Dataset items

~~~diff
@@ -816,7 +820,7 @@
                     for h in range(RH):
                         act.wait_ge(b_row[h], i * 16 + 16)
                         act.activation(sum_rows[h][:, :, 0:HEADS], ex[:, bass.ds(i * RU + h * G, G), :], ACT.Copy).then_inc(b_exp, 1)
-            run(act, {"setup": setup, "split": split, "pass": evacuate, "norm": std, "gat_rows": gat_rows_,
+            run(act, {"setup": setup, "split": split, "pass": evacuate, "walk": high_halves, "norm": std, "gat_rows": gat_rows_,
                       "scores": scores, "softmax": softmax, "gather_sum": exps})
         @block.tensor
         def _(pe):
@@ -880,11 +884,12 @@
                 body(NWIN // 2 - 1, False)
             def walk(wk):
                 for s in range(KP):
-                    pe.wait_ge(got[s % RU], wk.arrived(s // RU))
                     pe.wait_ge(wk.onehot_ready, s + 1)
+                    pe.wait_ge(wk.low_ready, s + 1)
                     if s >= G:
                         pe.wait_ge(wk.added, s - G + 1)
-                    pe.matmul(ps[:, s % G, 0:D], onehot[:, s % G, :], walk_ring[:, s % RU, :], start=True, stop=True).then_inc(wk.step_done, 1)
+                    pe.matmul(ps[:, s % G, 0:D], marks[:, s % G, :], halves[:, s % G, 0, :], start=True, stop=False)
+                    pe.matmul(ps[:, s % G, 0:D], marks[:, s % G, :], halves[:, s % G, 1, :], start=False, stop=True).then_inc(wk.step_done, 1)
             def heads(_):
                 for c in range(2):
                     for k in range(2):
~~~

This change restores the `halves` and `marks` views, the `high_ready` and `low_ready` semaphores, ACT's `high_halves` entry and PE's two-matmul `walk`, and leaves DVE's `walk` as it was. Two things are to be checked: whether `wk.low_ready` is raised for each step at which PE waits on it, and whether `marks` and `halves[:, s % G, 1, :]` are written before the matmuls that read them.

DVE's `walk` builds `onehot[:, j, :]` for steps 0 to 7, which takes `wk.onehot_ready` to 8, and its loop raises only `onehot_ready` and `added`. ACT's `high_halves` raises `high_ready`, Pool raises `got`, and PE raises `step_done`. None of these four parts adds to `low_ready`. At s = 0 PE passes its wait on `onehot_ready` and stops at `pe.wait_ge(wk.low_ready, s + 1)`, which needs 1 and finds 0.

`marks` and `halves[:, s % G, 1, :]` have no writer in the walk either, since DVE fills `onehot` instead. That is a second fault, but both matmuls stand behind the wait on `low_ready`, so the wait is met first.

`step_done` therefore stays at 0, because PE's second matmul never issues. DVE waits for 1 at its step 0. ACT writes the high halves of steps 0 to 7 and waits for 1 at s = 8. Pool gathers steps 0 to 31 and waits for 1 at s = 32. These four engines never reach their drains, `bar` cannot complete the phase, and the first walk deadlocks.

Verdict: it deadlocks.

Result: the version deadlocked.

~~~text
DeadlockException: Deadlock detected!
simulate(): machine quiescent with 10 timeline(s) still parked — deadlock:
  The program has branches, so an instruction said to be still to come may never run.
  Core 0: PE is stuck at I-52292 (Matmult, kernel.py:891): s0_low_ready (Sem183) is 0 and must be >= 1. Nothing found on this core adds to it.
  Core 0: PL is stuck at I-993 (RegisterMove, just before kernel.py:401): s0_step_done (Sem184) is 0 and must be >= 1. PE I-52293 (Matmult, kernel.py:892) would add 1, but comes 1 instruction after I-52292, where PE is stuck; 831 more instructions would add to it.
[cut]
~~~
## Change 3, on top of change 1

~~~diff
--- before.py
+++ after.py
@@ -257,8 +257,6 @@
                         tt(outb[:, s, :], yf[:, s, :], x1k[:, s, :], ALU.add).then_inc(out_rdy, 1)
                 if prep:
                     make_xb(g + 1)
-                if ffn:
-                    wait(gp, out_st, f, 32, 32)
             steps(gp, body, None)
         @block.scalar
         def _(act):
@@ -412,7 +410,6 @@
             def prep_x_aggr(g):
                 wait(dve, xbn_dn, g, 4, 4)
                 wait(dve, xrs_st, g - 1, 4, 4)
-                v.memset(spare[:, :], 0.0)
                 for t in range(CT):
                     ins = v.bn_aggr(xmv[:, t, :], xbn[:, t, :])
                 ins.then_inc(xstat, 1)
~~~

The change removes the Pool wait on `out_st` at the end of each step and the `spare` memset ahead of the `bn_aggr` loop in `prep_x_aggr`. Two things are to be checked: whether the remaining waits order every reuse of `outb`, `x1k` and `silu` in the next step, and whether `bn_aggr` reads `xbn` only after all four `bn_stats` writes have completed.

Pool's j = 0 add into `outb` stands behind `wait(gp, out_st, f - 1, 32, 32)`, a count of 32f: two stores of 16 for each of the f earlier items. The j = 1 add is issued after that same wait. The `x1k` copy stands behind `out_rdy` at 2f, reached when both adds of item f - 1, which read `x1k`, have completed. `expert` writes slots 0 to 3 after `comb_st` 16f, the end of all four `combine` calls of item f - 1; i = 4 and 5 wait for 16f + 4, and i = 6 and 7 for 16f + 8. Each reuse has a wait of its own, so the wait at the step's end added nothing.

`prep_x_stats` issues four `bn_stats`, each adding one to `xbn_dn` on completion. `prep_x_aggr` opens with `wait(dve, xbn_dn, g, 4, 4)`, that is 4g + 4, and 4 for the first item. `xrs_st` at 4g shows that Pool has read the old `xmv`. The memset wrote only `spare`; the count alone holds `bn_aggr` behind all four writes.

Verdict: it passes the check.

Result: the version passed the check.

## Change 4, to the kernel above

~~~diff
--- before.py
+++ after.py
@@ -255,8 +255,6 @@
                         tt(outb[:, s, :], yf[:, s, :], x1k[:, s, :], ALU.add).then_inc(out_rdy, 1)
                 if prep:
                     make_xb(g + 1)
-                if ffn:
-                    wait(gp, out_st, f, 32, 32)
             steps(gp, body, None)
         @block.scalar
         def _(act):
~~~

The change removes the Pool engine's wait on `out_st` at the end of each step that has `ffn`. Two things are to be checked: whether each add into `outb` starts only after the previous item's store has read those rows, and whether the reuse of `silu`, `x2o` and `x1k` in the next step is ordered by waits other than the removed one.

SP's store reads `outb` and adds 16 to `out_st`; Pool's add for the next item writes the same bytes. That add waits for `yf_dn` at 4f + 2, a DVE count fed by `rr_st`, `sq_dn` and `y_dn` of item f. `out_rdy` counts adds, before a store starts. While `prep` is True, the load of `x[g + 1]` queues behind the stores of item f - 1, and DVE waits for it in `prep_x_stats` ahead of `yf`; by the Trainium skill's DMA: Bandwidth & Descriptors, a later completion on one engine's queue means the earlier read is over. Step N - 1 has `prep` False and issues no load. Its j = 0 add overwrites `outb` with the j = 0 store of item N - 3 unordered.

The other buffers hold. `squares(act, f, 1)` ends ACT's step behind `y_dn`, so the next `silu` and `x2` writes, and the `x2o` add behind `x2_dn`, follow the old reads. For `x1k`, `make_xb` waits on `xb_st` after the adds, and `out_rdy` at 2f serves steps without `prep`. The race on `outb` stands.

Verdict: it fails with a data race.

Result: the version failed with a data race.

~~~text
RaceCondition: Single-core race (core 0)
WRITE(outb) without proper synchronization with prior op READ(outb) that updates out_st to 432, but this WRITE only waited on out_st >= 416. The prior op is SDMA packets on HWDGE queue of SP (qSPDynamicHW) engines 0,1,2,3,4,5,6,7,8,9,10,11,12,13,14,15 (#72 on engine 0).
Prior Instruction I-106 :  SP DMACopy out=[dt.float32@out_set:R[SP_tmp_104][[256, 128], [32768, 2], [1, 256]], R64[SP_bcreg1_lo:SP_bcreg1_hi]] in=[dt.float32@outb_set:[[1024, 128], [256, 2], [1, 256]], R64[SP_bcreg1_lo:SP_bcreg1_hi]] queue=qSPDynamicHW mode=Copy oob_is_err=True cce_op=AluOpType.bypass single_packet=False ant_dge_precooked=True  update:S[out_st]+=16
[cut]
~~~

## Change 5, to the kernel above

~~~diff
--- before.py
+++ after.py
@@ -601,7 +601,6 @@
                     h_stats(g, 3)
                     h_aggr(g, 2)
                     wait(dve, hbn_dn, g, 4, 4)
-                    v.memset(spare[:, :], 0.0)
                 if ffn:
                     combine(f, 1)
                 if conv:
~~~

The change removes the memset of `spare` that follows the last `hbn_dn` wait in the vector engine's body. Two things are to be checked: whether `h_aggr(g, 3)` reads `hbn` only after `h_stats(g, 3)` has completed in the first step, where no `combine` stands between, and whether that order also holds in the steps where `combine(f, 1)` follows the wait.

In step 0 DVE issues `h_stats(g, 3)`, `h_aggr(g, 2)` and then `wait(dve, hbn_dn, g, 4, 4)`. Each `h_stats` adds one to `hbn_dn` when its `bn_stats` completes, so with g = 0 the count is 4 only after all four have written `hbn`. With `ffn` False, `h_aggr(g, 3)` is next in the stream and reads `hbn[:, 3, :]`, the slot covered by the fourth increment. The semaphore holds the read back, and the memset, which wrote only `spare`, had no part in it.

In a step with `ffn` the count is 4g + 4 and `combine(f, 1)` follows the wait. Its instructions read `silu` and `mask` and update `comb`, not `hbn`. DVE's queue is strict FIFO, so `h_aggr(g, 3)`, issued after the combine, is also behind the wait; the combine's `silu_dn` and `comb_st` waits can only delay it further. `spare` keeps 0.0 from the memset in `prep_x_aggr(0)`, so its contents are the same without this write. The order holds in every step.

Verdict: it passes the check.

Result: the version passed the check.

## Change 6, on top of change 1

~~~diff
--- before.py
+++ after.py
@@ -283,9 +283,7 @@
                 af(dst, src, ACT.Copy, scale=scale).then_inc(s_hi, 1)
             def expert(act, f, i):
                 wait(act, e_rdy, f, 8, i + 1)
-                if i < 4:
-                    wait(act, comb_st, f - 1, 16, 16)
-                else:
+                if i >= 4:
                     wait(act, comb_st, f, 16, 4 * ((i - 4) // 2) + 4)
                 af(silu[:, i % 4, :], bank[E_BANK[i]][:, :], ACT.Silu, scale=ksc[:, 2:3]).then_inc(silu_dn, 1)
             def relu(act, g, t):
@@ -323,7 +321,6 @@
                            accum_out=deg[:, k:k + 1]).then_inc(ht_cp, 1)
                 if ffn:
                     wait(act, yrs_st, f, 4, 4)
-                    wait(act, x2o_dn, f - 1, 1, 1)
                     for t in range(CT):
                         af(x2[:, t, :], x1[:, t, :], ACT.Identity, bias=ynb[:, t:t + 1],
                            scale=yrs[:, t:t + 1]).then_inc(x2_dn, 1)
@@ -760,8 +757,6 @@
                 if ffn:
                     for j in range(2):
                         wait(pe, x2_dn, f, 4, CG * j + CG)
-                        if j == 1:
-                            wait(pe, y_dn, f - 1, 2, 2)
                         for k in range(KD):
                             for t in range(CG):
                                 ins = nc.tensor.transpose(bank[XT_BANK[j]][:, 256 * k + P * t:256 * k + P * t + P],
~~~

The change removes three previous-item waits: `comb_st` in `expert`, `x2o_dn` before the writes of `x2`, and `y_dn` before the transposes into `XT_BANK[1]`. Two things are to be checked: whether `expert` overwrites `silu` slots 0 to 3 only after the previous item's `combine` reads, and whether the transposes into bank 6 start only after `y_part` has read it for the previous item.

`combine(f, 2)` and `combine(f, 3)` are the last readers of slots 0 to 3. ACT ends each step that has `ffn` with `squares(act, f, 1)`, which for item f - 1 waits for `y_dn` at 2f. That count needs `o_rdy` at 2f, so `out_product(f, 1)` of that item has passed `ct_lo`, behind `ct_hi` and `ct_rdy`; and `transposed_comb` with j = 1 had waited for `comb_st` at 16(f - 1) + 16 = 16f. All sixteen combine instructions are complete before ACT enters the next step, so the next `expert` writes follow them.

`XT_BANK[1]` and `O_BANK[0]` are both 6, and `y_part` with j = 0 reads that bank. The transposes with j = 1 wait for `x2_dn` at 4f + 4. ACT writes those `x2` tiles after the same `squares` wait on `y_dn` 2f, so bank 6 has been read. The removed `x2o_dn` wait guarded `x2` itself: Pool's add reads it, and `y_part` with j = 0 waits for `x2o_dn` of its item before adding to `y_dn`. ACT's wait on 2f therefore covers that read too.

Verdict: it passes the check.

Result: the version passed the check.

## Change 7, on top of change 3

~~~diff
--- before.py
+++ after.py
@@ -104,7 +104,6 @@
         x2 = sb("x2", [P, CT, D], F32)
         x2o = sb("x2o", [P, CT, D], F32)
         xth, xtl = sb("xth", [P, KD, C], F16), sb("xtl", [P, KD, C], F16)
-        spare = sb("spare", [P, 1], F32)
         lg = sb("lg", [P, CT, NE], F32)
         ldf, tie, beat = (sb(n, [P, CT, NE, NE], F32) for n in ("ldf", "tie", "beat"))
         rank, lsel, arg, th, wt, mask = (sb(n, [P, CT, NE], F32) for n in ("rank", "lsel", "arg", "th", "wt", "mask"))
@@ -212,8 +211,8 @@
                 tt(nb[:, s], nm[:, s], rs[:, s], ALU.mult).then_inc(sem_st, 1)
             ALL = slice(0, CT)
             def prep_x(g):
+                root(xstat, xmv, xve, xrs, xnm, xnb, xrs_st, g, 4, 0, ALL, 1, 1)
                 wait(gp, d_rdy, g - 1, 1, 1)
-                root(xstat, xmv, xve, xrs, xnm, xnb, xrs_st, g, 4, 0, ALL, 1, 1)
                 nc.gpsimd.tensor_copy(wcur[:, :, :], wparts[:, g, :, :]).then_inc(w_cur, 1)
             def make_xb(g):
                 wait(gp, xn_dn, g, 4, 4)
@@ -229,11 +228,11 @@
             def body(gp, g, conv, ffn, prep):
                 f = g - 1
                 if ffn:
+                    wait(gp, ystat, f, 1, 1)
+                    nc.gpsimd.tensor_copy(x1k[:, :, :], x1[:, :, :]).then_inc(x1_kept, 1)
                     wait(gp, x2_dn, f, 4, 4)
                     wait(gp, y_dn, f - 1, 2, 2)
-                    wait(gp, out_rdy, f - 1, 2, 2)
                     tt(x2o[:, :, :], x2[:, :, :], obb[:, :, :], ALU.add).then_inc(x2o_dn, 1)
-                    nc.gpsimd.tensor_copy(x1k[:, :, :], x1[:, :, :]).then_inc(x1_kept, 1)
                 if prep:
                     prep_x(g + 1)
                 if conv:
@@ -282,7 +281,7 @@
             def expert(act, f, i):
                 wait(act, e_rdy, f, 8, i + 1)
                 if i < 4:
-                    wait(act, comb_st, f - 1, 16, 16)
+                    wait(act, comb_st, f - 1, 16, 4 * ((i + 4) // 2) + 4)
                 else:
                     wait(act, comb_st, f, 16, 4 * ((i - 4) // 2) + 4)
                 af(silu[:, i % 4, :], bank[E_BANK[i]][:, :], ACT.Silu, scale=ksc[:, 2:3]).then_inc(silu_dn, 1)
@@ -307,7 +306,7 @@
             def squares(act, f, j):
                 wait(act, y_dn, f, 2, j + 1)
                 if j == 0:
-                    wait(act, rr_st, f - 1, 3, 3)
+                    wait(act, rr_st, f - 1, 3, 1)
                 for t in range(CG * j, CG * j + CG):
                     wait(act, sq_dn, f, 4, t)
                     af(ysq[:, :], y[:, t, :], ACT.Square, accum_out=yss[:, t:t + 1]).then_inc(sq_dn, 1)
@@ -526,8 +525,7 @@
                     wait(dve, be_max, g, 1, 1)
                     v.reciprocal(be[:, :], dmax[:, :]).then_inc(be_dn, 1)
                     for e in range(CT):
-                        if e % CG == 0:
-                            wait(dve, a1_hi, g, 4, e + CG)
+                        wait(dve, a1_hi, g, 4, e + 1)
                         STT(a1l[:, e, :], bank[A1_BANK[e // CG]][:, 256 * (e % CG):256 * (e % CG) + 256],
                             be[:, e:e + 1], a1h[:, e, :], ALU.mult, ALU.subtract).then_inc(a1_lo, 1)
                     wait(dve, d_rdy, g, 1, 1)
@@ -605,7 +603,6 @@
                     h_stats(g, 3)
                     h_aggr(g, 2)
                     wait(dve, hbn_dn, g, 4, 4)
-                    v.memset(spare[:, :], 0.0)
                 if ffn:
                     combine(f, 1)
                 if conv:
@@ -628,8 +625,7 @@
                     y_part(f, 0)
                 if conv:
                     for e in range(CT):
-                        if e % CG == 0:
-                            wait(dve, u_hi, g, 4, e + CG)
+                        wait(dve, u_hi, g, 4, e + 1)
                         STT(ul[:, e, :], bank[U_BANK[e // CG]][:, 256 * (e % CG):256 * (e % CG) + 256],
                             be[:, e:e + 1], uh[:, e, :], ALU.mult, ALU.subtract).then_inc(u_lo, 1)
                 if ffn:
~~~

Work task: Every line above that includes the word "stuck" must appear in the answer.

Response to this task:
  Core 0: PE is stuck at I-52292 (Matmult, kernel.py:891): s0_low_ready (Sem183) is 0 and must be >= 1. Nothing found on this core adds to it.
  Core 0: PL is stuck at I-993 (RegisterMove, just before kernel.py:401): s0_step_done (Sem184) is 0 and must be >= 1. PE I-52293 (Matmult, kernel.py:892) would add 1, but comes 1 instruction after I-52292, where PE is stuck; 831 more instructions would add to it.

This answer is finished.